Start of Extracted material

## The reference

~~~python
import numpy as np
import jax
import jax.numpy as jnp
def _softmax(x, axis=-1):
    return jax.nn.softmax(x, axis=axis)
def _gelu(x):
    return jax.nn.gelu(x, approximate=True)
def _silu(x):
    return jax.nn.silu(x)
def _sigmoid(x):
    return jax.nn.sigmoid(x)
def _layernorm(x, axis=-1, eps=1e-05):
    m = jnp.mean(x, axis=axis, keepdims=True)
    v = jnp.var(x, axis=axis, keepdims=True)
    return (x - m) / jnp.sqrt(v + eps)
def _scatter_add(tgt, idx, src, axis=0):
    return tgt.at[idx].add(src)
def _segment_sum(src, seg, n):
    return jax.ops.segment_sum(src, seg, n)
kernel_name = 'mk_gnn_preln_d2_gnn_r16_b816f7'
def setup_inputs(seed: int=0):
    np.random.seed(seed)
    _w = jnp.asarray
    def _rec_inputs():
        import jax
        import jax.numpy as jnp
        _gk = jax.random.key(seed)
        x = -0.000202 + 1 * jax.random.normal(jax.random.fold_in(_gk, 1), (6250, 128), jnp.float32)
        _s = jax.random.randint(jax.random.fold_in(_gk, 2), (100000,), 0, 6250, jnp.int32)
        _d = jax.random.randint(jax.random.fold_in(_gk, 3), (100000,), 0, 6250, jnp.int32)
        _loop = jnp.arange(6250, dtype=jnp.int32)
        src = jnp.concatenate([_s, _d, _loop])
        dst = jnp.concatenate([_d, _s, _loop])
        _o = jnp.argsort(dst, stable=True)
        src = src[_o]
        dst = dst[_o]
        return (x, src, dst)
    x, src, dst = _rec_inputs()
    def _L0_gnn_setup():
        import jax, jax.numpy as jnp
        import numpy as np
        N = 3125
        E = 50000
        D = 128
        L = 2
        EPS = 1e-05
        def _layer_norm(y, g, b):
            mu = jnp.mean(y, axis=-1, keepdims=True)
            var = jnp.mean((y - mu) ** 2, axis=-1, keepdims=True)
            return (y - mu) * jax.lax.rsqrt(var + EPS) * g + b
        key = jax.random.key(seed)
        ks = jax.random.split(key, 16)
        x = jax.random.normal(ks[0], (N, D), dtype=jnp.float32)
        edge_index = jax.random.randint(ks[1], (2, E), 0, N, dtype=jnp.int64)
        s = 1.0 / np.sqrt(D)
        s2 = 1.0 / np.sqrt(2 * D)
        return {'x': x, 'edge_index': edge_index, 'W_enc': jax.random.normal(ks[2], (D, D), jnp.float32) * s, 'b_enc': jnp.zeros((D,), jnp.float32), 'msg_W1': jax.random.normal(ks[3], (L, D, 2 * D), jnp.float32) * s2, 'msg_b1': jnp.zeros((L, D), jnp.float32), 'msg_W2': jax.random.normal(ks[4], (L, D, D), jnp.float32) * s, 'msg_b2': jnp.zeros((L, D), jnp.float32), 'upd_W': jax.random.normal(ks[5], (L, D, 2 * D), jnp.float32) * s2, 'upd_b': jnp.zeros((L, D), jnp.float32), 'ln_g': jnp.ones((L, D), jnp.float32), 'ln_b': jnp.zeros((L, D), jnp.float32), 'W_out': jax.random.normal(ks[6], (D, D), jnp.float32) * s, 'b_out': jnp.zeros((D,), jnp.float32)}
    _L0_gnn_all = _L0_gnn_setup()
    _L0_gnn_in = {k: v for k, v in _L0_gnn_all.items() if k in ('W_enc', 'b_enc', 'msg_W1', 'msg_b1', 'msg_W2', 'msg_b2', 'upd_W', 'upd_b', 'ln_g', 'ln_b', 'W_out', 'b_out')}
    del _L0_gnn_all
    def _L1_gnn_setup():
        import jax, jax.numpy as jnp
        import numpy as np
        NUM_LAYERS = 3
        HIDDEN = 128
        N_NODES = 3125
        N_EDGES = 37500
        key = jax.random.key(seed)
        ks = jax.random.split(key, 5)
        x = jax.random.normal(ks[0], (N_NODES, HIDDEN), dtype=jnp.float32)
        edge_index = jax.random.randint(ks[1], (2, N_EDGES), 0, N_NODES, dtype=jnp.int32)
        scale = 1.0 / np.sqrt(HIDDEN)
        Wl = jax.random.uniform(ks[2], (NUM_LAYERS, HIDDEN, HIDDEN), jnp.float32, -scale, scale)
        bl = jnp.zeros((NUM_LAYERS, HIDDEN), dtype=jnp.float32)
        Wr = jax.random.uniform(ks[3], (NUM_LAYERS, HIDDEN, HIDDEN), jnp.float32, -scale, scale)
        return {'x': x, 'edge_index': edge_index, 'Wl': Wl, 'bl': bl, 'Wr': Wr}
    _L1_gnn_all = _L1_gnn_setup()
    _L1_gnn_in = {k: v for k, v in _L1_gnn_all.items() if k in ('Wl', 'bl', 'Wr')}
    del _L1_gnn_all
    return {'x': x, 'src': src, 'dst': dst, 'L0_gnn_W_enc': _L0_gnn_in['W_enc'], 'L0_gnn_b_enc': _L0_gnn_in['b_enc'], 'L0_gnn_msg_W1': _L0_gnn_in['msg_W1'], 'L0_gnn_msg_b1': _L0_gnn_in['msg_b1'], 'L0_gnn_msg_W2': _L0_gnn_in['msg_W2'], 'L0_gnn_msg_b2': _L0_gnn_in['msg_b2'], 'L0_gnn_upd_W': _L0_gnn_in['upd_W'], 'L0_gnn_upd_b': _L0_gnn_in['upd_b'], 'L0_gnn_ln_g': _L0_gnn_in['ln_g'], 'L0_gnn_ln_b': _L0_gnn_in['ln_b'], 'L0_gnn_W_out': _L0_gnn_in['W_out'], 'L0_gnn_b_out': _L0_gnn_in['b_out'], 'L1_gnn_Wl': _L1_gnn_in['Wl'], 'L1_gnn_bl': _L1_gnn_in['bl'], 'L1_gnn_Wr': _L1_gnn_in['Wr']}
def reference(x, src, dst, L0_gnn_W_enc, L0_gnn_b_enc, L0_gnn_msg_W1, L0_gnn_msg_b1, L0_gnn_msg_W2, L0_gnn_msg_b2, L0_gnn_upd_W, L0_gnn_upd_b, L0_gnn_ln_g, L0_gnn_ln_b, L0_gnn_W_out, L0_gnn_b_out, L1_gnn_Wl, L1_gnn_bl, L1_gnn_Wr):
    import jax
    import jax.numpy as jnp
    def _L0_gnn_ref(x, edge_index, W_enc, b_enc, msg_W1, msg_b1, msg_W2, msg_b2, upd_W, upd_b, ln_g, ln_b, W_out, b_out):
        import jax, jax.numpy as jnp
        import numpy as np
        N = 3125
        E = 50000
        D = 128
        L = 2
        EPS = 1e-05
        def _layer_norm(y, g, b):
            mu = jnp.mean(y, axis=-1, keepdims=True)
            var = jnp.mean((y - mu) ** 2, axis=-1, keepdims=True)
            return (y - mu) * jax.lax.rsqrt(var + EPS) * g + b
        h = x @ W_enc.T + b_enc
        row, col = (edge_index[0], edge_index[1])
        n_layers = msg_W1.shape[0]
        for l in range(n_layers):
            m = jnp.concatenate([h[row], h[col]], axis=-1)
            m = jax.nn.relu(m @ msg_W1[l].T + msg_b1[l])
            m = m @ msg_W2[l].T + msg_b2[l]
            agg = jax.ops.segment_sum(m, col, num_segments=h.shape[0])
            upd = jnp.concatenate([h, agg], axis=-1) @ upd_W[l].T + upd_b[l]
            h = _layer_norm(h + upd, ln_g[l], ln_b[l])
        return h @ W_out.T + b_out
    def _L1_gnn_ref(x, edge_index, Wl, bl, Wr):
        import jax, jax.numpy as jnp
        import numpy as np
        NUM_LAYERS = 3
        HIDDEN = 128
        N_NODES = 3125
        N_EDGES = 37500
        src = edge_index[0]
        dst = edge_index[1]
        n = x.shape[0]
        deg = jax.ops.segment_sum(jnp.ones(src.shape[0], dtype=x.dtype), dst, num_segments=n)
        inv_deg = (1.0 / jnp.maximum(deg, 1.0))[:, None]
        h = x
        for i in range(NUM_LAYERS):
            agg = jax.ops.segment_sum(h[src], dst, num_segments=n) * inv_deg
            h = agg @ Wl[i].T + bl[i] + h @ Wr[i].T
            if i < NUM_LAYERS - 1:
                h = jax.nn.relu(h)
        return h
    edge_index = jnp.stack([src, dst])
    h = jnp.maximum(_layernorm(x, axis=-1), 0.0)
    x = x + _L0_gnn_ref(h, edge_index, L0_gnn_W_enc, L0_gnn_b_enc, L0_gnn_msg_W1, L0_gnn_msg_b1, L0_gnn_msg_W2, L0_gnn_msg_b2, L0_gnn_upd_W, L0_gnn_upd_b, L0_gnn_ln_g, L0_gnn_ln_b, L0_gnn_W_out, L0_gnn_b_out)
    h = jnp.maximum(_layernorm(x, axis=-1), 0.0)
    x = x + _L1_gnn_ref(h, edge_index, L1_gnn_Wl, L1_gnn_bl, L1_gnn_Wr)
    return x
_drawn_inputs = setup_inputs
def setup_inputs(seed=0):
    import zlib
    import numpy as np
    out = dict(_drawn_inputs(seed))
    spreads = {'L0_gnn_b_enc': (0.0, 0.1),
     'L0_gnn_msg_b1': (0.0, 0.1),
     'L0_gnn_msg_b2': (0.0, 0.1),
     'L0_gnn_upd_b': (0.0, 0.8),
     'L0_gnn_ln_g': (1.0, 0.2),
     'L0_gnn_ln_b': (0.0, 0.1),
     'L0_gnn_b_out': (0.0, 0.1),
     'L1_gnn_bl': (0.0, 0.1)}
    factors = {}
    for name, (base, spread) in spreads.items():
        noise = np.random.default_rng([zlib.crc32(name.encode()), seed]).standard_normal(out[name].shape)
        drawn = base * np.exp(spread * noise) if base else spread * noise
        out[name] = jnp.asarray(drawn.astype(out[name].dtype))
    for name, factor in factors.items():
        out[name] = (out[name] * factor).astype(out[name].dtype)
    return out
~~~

End of Extracted material

### Task requirements
Each line containing the word "scale" needs to be copied from the data above.

### Written reply
        scale = 1.0 / np.sqrt(HIDDEN)
        Wl = jax.random.uniform(ks[2], (NUM_LAYERS, HIDDEN, HIDDEN), jnp.float32, -scale, scale)
        Wr = jax.random.uniform(ks[3], (NUM_LAYERS, HIDDEN, HIDDEN), jnp.float32, -scale, scale)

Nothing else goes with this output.